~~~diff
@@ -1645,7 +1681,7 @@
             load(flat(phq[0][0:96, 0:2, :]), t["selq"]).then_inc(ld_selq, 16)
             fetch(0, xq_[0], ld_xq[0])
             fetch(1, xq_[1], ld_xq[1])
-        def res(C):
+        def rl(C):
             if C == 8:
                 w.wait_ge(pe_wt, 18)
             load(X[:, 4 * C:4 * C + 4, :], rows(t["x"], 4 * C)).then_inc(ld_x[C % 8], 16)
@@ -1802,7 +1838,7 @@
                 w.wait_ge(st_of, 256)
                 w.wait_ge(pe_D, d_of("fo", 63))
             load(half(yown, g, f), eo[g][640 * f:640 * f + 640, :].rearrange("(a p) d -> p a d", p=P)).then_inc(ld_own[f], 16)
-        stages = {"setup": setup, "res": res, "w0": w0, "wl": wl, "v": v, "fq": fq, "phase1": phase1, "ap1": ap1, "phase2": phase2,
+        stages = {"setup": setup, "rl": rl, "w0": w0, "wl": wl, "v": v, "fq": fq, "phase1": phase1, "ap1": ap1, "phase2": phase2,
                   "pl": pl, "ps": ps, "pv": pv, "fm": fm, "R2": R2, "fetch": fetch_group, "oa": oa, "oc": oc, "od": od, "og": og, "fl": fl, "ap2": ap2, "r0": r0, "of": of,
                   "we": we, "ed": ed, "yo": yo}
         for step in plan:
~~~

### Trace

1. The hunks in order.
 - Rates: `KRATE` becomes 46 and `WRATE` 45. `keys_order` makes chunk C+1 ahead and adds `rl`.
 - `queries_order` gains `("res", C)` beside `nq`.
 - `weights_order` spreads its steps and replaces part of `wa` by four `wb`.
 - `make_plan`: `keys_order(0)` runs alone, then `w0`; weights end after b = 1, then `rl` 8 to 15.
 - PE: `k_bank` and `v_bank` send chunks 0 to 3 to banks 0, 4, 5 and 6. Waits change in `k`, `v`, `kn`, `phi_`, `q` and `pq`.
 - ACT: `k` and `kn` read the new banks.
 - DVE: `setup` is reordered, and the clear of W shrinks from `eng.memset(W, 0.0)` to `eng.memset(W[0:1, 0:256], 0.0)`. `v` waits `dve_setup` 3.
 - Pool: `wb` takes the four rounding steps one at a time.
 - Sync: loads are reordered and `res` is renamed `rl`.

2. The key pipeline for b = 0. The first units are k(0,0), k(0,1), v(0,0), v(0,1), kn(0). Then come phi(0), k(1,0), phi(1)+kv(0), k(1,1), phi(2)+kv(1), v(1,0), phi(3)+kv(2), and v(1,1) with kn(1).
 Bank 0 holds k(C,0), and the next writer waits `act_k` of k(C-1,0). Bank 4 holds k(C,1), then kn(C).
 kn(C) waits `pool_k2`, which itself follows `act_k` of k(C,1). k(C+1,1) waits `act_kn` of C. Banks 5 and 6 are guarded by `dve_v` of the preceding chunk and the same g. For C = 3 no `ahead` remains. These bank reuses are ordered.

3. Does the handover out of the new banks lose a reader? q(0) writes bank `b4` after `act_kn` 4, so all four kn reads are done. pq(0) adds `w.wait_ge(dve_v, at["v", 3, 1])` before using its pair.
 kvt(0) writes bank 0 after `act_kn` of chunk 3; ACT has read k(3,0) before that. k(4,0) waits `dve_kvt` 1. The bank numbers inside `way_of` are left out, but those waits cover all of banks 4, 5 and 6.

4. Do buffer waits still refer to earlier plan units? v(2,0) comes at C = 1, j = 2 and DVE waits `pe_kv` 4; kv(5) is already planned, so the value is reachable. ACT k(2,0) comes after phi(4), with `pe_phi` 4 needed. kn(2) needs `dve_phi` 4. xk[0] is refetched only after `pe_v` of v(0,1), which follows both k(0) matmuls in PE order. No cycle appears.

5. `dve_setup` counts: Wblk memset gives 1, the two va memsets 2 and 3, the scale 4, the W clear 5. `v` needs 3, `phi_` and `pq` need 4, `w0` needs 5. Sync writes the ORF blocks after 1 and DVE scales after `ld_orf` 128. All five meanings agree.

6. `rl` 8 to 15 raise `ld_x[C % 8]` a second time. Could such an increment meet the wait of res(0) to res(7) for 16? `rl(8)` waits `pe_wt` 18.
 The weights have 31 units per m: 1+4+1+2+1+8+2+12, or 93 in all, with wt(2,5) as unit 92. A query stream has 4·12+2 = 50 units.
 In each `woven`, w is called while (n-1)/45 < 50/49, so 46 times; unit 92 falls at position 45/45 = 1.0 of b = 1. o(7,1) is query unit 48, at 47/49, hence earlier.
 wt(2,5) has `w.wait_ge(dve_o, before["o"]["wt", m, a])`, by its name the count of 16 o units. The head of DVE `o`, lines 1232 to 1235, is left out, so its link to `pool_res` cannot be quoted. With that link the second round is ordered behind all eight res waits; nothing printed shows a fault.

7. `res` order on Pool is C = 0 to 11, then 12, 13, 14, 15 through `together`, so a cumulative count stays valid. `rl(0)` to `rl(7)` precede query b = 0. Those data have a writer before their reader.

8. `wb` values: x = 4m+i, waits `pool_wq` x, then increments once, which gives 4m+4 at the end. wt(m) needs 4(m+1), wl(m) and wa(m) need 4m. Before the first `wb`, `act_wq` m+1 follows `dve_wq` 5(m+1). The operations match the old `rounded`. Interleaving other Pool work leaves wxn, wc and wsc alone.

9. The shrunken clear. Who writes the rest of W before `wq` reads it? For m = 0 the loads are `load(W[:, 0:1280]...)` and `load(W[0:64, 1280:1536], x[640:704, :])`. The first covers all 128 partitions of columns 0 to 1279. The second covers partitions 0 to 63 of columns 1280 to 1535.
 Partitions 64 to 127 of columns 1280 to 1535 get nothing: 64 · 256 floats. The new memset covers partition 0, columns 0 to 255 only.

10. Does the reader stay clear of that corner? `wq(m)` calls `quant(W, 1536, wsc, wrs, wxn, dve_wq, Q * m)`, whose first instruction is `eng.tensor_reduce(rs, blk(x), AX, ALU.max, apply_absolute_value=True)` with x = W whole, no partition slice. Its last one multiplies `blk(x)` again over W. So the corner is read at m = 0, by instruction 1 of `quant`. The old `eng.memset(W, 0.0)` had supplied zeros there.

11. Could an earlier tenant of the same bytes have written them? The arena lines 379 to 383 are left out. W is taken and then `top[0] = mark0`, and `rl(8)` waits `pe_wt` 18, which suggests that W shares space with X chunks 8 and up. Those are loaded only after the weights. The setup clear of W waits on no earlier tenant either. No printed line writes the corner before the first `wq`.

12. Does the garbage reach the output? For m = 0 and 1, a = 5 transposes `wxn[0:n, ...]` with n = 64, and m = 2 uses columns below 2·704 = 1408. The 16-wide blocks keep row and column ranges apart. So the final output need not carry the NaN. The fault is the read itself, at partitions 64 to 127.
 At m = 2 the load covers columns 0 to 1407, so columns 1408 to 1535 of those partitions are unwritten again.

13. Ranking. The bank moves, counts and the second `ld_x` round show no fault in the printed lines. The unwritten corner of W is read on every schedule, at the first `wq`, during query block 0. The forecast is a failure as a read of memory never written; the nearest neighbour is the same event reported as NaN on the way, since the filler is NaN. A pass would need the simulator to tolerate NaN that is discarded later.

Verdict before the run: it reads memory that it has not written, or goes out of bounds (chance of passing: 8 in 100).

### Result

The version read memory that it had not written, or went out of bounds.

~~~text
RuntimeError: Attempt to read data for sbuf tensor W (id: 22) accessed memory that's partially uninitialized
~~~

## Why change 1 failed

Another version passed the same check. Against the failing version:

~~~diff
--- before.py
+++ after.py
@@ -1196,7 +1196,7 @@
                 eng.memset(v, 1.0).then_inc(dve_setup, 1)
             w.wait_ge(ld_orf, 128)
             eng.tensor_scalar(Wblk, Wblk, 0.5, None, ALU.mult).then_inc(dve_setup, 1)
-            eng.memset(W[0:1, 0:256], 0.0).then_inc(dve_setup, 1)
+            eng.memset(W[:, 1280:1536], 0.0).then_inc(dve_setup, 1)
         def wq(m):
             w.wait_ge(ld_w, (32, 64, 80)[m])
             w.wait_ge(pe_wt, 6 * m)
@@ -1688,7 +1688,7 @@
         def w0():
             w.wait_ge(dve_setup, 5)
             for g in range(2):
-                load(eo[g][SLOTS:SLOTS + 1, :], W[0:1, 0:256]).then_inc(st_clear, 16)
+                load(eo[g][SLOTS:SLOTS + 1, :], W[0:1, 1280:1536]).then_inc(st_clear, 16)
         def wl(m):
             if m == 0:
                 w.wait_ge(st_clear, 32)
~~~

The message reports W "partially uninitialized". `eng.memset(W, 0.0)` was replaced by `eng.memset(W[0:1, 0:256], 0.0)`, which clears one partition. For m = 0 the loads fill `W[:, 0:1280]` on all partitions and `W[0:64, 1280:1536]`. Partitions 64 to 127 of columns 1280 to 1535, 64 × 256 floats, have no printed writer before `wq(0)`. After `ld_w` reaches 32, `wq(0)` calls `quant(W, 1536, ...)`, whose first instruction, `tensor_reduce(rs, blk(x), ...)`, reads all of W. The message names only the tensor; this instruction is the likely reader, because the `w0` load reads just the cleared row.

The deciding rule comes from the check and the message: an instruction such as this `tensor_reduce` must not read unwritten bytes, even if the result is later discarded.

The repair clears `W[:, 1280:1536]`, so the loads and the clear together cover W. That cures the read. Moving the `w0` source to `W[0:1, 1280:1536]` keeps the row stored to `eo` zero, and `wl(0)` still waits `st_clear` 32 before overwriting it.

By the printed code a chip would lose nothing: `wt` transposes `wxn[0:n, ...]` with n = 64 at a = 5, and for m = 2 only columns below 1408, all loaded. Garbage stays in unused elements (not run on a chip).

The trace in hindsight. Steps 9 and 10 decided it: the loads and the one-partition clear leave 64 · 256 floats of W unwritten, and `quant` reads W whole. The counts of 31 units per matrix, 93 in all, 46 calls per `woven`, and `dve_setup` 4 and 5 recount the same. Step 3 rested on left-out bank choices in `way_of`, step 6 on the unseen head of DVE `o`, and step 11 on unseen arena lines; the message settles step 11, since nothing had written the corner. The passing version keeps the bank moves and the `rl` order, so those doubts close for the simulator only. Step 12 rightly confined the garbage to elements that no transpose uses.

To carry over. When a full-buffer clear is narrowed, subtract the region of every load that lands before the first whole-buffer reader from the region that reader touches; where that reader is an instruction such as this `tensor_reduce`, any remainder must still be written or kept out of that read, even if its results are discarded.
...
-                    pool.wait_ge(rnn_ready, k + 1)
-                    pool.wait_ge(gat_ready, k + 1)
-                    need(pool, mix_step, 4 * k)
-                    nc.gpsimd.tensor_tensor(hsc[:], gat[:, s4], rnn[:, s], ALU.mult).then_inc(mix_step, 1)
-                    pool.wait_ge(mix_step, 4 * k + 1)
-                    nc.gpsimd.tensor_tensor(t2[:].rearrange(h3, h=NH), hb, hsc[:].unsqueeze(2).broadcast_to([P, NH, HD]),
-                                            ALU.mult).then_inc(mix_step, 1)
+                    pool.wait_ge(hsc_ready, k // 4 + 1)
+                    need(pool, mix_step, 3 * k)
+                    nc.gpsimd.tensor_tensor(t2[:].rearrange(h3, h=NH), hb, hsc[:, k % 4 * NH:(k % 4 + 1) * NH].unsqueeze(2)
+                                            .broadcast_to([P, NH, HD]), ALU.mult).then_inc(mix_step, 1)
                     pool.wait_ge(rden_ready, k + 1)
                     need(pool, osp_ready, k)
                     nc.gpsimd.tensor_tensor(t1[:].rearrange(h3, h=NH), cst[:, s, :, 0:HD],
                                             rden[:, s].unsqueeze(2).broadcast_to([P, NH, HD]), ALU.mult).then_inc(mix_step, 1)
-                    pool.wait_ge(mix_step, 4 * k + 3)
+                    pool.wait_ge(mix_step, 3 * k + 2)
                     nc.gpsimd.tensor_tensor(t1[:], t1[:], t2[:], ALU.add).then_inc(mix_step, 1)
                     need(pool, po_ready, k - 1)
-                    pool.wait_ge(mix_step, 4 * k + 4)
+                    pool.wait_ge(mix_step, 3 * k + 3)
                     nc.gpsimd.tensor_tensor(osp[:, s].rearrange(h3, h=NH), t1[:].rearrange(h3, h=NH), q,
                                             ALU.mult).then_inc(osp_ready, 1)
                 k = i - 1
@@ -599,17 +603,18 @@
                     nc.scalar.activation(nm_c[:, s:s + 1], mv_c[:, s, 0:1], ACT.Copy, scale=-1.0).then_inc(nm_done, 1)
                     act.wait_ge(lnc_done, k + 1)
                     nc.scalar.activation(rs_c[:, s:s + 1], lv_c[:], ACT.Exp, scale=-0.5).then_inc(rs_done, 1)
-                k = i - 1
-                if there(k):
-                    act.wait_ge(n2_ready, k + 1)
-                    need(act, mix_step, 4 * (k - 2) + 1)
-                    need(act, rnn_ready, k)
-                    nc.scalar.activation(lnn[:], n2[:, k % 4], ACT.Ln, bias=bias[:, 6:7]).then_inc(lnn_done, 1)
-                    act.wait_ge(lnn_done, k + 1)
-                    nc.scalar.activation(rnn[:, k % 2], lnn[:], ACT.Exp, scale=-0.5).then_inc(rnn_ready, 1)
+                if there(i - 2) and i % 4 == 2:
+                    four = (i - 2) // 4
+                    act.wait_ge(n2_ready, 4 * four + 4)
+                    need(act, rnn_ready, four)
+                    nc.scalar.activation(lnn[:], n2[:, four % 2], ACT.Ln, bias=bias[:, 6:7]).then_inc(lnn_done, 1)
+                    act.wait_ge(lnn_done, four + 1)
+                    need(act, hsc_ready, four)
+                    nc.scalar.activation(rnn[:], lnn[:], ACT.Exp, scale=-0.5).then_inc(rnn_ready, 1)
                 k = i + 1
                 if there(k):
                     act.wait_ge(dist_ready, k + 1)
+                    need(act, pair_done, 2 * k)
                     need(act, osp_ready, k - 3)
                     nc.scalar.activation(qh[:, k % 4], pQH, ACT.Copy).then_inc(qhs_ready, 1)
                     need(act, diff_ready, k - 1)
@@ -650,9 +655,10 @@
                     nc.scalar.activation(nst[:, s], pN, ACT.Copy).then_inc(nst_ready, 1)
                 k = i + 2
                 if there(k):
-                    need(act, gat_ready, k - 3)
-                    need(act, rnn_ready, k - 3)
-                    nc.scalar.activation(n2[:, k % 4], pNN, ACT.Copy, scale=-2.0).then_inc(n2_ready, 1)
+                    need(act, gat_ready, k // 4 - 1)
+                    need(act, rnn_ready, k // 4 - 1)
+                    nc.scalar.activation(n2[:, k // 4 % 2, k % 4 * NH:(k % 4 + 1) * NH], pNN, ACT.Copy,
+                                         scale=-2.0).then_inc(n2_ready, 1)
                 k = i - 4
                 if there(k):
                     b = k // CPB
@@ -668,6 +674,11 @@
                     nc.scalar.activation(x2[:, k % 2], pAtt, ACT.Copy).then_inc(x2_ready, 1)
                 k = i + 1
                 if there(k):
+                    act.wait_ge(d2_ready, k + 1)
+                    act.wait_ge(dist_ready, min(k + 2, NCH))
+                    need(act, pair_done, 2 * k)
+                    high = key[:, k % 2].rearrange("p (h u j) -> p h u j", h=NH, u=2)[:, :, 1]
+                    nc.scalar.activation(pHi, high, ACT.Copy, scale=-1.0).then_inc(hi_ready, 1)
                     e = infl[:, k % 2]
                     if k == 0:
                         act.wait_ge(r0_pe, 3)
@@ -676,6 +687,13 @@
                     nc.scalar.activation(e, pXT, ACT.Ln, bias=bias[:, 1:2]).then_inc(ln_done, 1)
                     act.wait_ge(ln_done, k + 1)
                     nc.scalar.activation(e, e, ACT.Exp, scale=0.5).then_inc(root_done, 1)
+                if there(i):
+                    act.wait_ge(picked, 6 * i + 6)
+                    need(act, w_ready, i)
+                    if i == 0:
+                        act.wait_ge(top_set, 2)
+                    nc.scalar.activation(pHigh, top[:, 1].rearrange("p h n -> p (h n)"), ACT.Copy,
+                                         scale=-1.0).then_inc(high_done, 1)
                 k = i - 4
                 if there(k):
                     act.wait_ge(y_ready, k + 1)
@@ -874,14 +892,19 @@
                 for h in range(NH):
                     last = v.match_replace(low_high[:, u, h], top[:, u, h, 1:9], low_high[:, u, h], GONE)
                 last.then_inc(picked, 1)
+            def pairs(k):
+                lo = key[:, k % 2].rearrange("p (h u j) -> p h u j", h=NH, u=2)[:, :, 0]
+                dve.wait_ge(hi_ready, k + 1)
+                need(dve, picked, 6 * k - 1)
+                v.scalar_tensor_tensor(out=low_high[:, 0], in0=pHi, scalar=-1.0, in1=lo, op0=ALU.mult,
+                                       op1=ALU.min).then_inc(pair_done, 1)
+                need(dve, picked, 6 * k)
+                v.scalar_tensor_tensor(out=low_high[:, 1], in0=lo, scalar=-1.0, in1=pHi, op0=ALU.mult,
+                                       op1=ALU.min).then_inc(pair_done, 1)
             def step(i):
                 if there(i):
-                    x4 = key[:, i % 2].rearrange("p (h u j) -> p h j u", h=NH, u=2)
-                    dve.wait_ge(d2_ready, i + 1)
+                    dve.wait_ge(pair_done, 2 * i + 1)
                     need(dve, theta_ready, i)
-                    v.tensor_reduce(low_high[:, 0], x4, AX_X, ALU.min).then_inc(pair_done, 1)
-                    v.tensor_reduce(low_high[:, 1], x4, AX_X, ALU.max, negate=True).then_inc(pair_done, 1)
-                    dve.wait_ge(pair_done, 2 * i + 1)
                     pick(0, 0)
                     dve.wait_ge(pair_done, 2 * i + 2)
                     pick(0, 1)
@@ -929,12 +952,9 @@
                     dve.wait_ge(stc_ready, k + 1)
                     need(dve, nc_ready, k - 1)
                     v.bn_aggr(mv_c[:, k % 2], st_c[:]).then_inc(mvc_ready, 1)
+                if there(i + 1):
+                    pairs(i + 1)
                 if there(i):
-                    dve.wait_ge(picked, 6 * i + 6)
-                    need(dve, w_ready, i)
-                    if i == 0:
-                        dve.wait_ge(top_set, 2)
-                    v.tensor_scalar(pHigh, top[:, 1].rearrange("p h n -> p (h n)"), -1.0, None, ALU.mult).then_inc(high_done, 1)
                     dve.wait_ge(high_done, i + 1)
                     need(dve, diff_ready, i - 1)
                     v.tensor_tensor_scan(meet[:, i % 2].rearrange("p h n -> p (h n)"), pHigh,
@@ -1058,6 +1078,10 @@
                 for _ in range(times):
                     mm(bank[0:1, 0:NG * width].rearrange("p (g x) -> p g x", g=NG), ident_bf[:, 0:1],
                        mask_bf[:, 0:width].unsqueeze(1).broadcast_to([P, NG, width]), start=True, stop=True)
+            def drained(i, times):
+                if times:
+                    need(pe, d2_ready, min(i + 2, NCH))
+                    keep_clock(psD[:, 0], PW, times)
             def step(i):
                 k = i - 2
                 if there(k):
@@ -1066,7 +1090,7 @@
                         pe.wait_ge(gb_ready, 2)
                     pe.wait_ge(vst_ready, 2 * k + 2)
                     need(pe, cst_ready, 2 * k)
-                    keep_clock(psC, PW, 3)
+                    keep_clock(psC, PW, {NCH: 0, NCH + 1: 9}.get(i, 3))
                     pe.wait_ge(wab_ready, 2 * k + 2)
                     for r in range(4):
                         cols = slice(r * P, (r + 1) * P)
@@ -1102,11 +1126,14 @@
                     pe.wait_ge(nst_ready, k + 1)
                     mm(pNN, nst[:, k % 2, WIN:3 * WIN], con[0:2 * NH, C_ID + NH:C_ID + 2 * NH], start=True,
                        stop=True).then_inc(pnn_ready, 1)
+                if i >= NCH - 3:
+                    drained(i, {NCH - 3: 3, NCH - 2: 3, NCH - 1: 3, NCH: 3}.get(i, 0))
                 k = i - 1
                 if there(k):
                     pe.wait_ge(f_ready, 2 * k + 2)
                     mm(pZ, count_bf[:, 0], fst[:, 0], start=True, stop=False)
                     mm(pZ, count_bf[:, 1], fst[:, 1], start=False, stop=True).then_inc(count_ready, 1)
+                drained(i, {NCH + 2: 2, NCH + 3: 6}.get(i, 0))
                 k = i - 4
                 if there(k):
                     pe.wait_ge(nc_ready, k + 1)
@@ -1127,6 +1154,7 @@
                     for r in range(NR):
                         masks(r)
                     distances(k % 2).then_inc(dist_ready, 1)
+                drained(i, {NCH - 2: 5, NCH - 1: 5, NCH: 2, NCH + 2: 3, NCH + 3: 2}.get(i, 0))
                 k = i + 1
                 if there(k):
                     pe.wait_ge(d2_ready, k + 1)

• **Problem details**
In the entries above, find the line with "Verdict before the" and the line with "RuntimeError: Attempt to", then restate word for word both of them and every line between, with nothing more.

• **Written reply**
Verdict before the run: it reads memory that it has not written, or goes out of bounds (chance of passing: 8 in 100).

### Result

The version read memory that it had not written, or went out of bounds.

~~~text
RuntimeError: Attempt to read data for sbuf tensor W (id: 22) accessed memory that's partially uninitialized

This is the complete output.